Show User IDs to the user, but give Hex IDs to SPGP. This way you can be user-friendly and safe at the same time.
Definitions:
Strictly speaking, the PGP version is irrelevant to SPGP; all that matters is the underlying SDK API version. However, "PGP 6.x required" is more comprehensible than "SDK API version 3.x required", because most users have no idea what API version their installed PGP version is using. (And why should they?
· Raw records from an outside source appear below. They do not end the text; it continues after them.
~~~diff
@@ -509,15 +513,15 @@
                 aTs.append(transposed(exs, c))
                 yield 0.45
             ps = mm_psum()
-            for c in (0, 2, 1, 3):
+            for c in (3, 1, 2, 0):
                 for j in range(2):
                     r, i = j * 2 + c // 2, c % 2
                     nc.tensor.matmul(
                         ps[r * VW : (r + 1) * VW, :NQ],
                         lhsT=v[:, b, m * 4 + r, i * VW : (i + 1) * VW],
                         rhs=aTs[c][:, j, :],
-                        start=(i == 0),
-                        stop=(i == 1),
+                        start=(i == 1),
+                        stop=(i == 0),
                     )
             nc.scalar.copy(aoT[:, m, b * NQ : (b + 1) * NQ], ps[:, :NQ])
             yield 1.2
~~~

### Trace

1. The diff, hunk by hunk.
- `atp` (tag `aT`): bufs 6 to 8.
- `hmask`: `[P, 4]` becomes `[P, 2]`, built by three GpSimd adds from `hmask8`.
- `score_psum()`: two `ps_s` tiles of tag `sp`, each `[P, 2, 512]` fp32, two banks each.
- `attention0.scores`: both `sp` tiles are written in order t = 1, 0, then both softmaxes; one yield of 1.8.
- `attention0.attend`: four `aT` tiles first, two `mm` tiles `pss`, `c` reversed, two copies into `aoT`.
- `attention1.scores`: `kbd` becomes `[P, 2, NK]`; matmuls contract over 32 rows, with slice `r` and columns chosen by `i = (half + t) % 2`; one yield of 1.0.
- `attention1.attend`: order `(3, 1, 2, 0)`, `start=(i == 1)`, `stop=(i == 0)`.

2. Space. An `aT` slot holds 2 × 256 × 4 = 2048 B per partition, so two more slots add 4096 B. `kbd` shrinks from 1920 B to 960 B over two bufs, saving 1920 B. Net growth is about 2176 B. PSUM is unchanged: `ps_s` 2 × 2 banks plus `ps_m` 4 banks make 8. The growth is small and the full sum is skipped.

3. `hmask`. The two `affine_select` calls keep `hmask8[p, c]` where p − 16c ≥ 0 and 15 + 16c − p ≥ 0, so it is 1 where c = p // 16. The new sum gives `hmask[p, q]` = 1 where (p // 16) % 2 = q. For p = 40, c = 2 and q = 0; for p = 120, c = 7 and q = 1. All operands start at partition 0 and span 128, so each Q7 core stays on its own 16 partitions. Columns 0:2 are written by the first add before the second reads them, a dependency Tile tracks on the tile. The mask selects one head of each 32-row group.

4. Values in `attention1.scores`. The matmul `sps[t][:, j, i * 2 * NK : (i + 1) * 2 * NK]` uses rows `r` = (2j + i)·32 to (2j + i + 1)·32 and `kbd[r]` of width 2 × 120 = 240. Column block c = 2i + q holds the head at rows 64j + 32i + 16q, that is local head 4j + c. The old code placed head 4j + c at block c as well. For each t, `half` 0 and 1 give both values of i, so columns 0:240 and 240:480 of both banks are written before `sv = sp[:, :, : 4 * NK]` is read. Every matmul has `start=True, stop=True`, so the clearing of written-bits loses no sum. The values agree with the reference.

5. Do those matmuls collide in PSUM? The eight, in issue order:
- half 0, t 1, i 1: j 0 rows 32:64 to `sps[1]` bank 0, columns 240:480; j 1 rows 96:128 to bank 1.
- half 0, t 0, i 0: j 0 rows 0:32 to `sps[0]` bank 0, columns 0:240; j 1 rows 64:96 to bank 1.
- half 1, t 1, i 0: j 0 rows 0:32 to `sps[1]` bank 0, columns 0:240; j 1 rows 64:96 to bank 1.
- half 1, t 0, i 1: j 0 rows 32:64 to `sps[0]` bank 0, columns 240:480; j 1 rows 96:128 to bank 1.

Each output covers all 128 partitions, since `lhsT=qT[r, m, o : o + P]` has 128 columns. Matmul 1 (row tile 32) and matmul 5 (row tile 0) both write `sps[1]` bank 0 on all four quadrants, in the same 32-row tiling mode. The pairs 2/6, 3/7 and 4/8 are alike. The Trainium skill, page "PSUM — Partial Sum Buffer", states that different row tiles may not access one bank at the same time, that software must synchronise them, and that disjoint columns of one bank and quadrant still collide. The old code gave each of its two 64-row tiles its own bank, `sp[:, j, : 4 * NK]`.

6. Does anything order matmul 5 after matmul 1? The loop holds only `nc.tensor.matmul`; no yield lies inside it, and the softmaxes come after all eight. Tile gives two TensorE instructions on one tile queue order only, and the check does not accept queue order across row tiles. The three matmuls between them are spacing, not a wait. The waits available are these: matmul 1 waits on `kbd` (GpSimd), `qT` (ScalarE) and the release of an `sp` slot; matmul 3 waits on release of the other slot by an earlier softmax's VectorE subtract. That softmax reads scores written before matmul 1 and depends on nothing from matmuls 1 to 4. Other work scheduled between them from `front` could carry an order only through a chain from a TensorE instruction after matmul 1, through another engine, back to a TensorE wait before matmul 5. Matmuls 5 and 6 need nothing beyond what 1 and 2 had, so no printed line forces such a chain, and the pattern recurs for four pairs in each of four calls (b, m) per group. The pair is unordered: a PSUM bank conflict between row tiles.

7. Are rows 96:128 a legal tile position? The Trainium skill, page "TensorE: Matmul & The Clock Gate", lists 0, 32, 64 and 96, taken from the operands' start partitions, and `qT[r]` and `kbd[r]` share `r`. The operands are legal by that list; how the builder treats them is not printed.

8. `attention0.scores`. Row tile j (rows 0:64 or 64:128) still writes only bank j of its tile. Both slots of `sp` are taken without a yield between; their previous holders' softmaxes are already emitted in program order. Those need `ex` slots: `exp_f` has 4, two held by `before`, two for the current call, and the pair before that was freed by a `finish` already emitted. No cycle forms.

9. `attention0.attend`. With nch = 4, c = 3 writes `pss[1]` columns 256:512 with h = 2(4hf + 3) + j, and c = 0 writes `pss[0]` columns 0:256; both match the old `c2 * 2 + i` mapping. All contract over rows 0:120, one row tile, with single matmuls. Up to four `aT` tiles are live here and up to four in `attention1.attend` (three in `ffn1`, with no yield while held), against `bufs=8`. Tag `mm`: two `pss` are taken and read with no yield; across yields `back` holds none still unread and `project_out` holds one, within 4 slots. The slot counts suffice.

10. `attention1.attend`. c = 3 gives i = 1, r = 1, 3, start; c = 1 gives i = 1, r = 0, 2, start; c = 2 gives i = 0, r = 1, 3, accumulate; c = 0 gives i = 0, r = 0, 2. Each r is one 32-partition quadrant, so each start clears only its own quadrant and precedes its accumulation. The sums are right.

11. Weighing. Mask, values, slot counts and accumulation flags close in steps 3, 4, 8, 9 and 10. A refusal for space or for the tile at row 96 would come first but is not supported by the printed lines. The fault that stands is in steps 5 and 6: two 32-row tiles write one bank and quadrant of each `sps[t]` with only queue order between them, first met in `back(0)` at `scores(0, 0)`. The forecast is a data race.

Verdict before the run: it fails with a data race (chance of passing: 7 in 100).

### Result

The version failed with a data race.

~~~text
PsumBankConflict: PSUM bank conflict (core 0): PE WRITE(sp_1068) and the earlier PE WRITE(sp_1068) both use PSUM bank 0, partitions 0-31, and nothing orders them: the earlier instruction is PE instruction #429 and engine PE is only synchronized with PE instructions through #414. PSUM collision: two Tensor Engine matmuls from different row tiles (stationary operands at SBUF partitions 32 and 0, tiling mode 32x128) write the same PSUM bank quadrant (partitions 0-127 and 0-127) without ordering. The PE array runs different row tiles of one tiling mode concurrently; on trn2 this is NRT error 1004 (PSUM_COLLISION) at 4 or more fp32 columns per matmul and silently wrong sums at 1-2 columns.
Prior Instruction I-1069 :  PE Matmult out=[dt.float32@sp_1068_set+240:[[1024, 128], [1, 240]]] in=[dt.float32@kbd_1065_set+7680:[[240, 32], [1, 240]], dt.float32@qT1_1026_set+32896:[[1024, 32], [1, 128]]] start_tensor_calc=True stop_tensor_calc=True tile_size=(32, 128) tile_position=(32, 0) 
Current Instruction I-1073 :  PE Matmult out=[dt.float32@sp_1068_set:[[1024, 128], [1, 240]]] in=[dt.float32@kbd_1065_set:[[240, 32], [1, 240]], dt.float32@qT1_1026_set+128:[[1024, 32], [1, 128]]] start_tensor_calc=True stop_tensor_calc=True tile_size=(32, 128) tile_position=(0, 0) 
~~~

APIs are for developers.) The more familiar "PGP version" is used throughout this reference, but what really matters is the underlying API version.
To translate between API and PGP versions, you can use the following schedule, which is adapted from a similar table in the PGP sources. Note that the API version is in hex, not the long integer returned by the spgpSdkApiVersion function, so it must be converted by the developer. (The PGPsdk includes three macros to split the hex-value into major, minor, and bugfix numbers via bit-shifting, but these have no application to SPGP.)
SDK API Version | Documented in | Used in |
---|---|---|
0x01000000 | SDK 1.0.0 | PGP 5.5 |
0x02000000 | SDK 1.1.0 | ? |
0x02000010 | SDK 1.1.1 | PGP 5.5.3 |
0x03000000 | SDK 1.5 | PGP 6.0 |
0x03000010 | SDK 1.5.1 | ? |
0x03000020 | SDK 1.5.2 | PGP 6.02 |
0x03001000 | SDK 1.6 | ? |
0x03002000 | SDK 1.7 | ? |
0x03002010 | SDK 1.7.1 | PGP 6.5.1, 6.5.2, 6.5.3 |
Example: The developer wants to use a feature which is only available in PGP 6.x, so the API version must be 0x3000000 or higher. spgpSdkApiVersion returns '50331680', which in hexadecimal is '0x3000020', so the feature should be available.